Friday, August 24, 2012

Pre WWII Vancouver Jews

Now that we took a brief look at the history of Jews in Canada, I want to get back to the history of Jews in Vancouver.

Since the early 20th century, Vancouver has seen the formation of Jewish communities. These include Young Mens Hebrew Association (1909), the Ladies Aid Society (1907; later Schara Tzedeck Ladies' Auxiliary and the Sisterhood), B'nai B'rith(1910), the Hebrew Aid and Immigrant Society (1910), the Zionist and Social Society (1913), and the Hebrew Free Loan Association (1915).

Samuel Davies Schultz was Canada's first Jewish judge; appointed to the Vancouver County Court in 1914. In 1917, Max Grossman became Vancouver's first Jew appointed King's Counsel (a lawyer).
Involved in many community organizations, Grossman was a major force in the Schara Tzedeck Synagogue, the Vancouver Hebrew School, and the first Jewish Community Centre.

Also in the early 20th century, more affluent Jewish families began to settle in the West End, around the Congregation Temple Emanu-El. In 1911, this congregation started raising funds for a semi-reform synagogue.

Unfortunately, due to World War I and an economic depression stopped the fund raising efforts. In 1917, the congregation stopped services.

Not long after that, as a result of the Russian Revolution and the Treaty of Versailles, European boundaries were reorganized. This brought a wave of Eastern European Orthodox Jewish immigrants.

Vancouver's Jewish population was still too small to support multiple synagogues. In 1919-1921, what was left of the Reform Congregation joined with the Orthodox Schara Tzedeck to build a temple in East Vancouver for all Vancouver Jews. The Ladies Auxiliary of the Temple Emanu-El continued to hold separate charitable events and social gatherings in the West End, as well as a children's Sabbath school until 1932 when the congregation dissolved entirely.

The 1920s was a good decade and one of further growth for the Jewish community. The Orthodox Schara Tzedeck was built in 1920 on the site of the old B'nai Yehudah. The old synagogue wasn't wasted though, it was put to use as a community hall and used by the Hebrew School.

A Hadassah chapter was founded in 1920, Jewish Community Chest and Vancouver Council of Jewish Women in 1924, the Hebrew Athletic Club and early meetings for Congregation Beth Israek(Conservative) in 1925.

The Vancouver Jewish Community Centre, the first Jewish regular newspaper, started in 1923. It became the Jewish Western Bulletin and ran from 1930-2001.The Schara Tzedeck congregation had hosted and the Talmud Torah Hebrew School and in 1928, the congregation took over the school's governance until 1943.

In 1919, Samuel Joseph Cohen opened a surplus and liquidation store called Army and Navy. The location for the store was on Hastings Street. (It is still there, I was shopping in that store last weekend) Sam also developed a mail order catalogue that ran from 1925 to 1986, making it one of Canada's longest running department store catalogues.
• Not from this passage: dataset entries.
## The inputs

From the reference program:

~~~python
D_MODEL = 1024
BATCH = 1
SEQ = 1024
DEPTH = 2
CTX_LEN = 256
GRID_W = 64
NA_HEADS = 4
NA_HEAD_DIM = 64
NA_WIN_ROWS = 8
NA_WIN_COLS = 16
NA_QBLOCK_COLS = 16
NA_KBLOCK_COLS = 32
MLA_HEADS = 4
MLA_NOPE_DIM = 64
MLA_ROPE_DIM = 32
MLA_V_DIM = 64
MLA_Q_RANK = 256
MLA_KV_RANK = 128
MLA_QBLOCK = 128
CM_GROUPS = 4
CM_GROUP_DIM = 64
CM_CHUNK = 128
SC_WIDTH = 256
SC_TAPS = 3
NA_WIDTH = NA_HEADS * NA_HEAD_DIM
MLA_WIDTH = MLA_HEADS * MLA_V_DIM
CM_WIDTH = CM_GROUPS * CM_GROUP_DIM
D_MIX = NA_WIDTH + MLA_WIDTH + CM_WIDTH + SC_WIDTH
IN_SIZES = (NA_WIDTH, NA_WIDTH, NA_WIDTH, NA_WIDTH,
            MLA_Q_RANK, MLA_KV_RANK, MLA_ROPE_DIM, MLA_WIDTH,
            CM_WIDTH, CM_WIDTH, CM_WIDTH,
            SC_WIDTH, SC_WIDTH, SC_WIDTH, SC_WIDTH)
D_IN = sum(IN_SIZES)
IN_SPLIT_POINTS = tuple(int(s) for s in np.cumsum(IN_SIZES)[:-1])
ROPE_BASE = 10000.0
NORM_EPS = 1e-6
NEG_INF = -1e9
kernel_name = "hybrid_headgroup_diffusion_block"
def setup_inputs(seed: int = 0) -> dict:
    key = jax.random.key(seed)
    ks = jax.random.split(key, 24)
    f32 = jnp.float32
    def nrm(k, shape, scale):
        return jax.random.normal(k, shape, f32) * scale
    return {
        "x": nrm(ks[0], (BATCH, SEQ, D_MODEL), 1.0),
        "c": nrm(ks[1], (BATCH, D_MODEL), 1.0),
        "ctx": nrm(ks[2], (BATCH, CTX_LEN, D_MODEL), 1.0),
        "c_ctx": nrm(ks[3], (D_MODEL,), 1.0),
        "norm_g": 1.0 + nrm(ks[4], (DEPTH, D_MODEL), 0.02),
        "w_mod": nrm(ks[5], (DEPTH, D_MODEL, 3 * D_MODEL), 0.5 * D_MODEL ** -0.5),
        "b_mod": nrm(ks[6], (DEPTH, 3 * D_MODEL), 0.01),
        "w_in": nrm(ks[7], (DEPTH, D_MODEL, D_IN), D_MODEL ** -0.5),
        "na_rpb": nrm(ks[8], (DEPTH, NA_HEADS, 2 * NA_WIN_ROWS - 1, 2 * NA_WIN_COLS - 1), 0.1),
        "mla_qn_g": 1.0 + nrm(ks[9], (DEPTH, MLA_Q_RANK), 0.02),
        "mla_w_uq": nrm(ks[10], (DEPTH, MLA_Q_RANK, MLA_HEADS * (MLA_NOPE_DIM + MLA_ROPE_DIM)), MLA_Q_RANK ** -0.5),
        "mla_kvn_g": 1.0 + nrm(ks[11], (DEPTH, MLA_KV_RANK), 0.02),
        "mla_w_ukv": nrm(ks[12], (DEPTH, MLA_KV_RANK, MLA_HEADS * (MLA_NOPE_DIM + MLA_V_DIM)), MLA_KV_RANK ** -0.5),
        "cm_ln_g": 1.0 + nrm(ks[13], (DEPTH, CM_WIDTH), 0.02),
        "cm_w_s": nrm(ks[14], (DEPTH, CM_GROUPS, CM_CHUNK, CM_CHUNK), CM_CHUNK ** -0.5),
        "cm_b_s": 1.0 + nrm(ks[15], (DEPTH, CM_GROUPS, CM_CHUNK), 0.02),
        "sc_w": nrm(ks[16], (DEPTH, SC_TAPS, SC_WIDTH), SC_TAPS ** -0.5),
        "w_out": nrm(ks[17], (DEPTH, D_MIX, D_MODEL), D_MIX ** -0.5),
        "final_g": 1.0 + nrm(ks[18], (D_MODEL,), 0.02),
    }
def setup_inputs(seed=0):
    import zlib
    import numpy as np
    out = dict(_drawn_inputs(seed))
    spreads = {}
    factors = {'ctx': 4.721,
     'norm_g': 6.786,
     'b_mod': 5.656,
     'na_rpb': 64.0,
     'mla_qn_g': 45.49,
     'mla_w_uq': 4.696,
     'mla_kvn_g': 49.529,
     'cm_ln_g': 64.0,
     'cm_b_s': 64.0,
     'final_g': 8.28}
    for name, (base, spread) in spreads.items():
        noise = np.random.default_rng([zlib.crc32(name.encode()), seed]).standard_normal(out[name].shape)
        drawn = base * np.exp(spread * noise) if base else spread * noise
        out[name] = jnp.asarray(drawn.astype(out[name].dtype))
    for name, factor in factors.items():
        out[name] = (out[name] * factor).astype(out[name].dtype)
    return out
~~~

Other prominent businessmen, Ben and Morris Wosk started an appliance store called Wosk's in 1923. It later grew into a major publicly traded chain of furniture and appliance stores. The Wosks were also real estate moguls and philanthropists.
In 1921, the very Reverend Joseph H. Hertz - Chief Rabbi of the United Congregation of the British Empire - visited Vancouver July 6-7. A year later, in 1922, the vaudeville performer, Jack Benny, happened to visit Vancouver. During a Passover Seder in the West End, Benny met Sayde Marks. The two were married in 1927 and she went on to vaudeville, radio and movie stardom as Mary Livingstone.

Thank you to Wikipedia for the information. I never thought when I started this series last week that there was so much information! I have enough for at least one more entry.

Have a great weekend and I hope you find the beauty around you.